司機繞了一大圈,即将到達目的地時,他溫馨提醒:“樂女士,您準備在哪裡下車?”
樂曉之說店門口。
司機梗着脖子朝前看,要滿足樂曉之的要求,就必須把車從路邊開上去,這也沒什麼,等樂曉之下車,他可以調個頭,開回路邊等她。
樂曉之卻說:“車就停在店門口,等我辦完事出來。”
司機立時瞪大眼,一直停在人家店門口,這合适嗎?
“你隻管做你的事。”
司機默默點了下頭,怕樂曉之沒看見,應了聲好。
他觀察四周路況,将方向盤向右打,從路邊開上去,又向左打了一圈,好讓樂曉之所在的車後門,正對着店門口。
停好車,司機禮貌詢問:“需要我下車給您開門嗎?”
“不需要。”樂曉之回他一個笑,這次是由衷贊賞他停得好的意思。
她推開車門下車,往店裡走。
司機也熄了火,趁機瞄了眼店名:
餘聲工作室。
工作室不大,一層也就七十來個平米,一樓花室,二樓畫室。
禹帆剛拖完地,瞥見黑色的保時捷停在門口,以為這車開上來,隻是掉個頭,也沒多想,一手提着拖把桶,一手拿着拖把,往一樓洗手間走。

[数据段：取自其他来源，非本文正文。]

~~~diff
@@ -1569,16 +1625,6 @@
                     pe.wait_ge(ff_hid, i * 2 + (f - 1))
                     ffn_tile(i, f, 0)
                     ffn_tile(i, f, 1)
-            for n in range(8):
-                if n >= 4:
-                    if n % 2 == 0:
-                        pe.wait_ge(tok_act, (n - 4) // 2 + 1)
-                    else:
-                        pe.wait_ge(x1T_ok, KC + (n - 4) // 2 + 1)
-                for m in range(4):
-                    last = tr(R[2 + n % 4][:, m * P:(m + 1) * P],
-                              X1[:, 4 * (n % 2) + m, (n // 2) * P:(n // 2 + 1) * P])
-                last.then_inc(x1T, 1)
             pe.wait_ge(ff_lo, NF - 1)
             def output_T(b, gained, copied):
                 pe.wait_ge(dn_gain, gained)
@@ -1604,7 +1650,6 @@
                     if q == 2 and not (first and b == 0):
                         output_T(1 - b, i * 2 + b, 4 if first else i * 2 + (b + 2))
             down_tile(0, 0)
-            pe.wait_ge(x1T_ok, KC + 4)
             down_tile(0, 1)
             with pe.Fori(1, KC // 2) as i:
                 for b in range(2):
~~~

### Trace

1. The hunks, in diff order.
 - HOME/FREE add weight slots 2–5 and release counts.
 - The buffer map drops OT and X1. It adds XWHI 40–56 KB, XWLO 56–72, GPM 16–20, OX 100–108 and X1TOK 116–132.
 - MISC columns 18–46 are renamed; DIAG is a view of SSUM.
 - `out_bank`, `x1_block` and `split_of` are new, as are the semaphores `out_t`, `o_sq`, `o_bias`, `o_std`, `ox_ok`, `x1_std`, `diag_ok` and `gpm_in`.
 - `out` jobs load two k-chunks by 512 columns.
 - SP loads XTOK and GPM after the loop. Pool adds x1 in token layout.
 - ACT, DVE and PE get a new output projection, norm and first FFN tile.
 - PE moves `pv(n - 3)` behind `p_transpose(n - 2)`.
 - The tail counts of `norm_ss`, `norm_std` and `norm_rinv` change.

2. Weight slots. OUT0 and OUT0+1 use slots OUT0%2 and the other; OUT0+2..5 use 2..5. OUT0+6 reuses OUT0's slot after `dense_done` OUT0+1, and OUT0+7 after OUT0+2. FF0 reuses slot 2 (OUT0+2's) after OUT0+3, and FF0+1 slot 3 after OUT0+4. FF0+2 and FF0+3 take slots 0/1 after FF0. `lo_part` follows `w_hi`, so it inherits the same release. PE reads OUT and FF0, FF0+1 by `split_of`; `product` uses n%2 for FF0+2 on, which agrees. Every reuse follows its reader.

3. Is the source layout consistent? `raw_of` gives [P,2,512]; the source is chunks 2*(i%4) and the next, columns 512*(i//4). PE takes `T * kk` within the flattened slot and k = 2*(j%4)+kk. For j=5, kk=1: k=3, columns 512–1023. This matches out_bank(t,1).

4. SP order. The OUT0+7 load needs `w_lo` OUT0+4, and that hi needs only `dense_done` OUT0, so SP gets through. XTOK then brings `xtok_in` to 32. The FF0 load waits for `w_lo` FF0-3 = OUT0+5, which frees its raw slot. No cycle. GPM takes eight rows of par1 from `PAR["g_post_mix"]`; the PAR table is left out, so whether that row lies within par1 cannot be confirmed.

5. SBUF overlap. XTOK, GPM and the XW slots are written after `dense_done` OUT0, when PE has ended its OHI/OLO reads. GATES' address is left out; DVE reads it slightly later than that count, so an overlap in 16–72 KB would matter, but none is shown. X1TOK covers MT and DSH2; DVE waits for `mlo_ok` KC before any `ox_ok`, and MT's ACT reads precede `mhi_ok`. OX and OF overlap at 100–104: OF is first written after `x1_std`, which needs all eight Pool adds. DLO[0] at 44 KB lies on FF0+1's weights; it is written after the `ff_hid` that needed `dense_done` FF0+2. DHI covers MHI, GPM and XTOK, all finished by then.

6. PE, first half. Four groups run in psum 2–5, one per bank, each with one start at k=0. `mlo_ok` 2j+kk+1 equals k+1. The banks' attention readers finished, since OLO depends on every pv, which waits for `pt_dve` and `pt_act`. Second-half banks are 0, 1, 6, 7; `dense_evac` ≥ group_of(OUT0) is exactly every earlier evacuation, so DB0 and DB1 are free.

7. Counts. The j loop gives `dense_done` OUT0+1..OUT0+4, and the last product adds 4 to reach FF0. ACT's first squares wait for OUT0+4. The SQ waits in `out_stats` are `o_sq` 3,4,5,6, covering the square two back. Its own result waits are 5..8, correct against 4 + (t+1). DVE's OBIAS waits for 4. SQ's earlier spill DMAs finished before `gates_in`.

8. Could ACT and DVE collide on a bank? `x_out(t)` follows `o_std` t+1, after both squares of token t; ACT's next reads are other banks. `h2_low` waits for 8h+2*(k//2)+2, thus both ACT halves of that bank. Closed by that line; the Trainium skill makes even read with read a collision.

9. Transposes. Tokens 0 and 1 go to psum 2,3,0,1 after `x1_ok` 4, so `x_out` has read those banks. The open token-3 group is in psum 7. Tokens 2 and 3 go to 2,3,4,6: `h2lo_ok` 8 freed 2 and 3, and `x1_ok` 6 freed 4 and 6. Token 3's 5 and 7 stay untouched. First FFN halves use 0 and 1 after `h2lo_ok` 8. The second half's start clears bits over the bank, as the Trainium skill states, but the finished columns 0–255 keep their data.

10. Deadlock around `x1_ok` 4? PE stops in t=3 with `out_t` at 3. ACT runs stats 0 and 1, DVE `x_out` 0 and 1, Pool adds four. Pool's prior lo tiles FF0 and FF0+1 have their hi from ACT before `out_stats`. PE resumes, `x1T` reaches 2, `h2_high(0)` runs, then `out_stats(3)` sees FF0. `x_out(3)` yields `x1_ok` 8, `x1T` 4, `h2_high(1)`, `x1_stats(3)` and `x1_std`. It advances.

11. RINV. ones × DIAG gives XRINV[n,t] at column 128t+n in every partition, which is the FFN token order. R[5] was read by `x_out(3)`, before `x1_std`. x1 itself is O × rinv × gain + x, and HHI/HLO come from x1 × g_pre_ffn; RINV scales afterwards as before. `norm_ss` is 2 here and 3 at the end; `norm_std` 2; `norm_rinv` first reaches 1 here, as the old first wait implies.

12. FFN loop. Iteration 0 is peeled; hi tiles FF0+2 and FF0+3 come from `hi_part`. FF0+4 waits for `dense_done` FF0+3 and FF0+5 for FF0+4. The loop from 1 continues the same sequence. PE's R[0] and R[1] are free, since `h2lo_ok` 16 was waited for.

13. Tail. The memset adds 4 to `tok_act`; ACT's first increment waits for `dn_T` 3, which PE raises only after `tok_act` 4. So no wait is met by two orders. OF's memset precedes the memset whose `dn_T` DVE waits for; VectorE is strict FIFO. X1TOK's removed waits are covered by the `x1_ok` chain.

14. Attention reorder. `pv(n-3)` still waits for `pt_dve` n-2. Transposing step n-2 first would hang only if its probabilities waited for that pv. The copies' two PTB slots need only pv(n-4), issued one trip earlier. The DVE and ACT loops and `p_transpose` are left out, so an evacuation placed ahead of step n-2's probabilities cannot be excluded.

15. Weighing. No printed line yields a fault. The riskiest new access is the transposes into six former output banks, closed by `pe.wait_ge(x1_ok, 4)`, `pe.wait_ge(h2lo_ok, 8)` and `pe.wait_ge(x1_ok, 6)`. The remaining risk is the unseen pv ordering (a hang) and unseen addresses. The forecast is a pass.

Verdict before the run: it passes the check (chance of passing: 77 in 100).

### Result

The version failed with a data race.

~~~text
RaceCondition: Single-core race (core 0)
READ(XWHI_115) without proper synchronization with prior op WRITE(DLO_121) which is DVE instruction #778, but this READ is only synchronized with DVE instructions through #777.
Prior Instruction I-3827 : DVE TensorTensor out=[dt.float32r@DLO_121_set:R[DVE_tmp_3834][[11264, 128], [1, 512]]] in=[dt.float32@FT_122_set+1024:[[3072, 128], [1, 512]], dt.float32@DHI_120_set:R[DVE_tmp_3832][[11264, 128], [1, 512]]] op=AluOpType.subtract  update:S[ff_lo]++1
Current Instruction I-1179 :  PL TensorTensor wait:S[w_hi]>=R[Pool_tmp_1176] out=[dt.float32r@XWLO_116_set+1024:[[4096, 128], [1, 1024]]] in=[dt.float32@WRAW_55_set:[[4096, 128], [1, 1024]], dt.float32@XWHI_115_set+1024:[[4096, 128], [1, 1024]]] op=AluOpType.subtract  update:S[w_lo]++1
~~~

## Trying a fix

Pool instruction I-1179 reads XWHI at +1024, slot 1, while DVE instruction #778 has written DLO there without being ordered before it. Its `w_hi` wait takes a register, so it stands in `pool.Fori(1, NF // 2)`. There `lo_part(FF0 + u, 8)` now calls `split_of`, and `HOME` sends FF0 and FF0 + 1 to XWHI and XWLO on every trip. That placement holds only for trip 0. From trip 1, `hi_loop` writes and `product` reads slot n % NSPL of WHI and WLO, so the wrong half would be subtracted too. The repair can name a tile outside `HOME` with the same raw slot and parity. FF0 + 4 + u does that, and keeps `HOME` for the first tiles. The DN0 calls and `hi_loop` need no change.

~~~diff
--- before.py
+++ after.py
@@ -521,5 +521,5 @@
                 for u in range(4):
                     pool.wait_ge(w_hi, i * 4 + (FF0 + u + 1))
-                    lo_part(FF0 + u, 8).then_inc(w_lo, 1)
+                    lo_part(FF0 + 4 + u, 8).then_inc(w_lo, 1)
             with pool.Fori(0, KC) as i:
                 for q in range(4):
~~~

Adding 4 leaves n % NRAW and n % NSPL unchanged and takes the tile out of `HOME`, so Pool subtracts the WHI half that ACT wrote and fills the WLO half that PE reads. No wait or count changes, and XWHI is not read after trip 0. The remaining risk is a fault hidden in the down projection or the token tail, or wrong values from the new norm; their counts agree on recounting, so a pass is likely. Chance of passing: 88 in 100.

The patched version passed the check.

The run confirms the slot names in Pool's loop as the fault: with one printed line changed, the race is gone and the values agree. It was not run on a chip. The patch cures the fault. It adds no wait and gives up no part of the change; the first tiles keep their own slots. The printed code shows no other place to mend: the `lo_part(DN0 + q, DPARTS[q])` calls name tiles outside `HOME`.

從洗手間出來,車還停在店門口,禹帆撸起袖子,要出去理論:哪有人把車停在别人家店門口的?
隻見車後門打開,下來個女孩子,她提着塑料袋進來,笑着同禹帆打招呼:“學長您好!”
禹帆剛冒上來的火氣,被這個頗具親和力的笑澆滅,他搓了搓雙手,“你是?”
“我昨晚加的學長您,約好今天十點過來。”樂曉之笑答。
她眼前的男生,比自己高兩個頭,至少有一米八五,鄰家大男孩的類型,皮膚白淨,長相周正,眉眼……
樂曉之很自然地移開視線,卻沒逃過禹帆的直白追問:“為什麼這樣看我?”
樂曉之反問:“還有誰這樣看你?”
禹帆想說,隻有他女朋友,才會這樣看他,但這個回答太過暧昧,他一拍腦袋,裝作才想起來的樣子:“哦,是你啊!”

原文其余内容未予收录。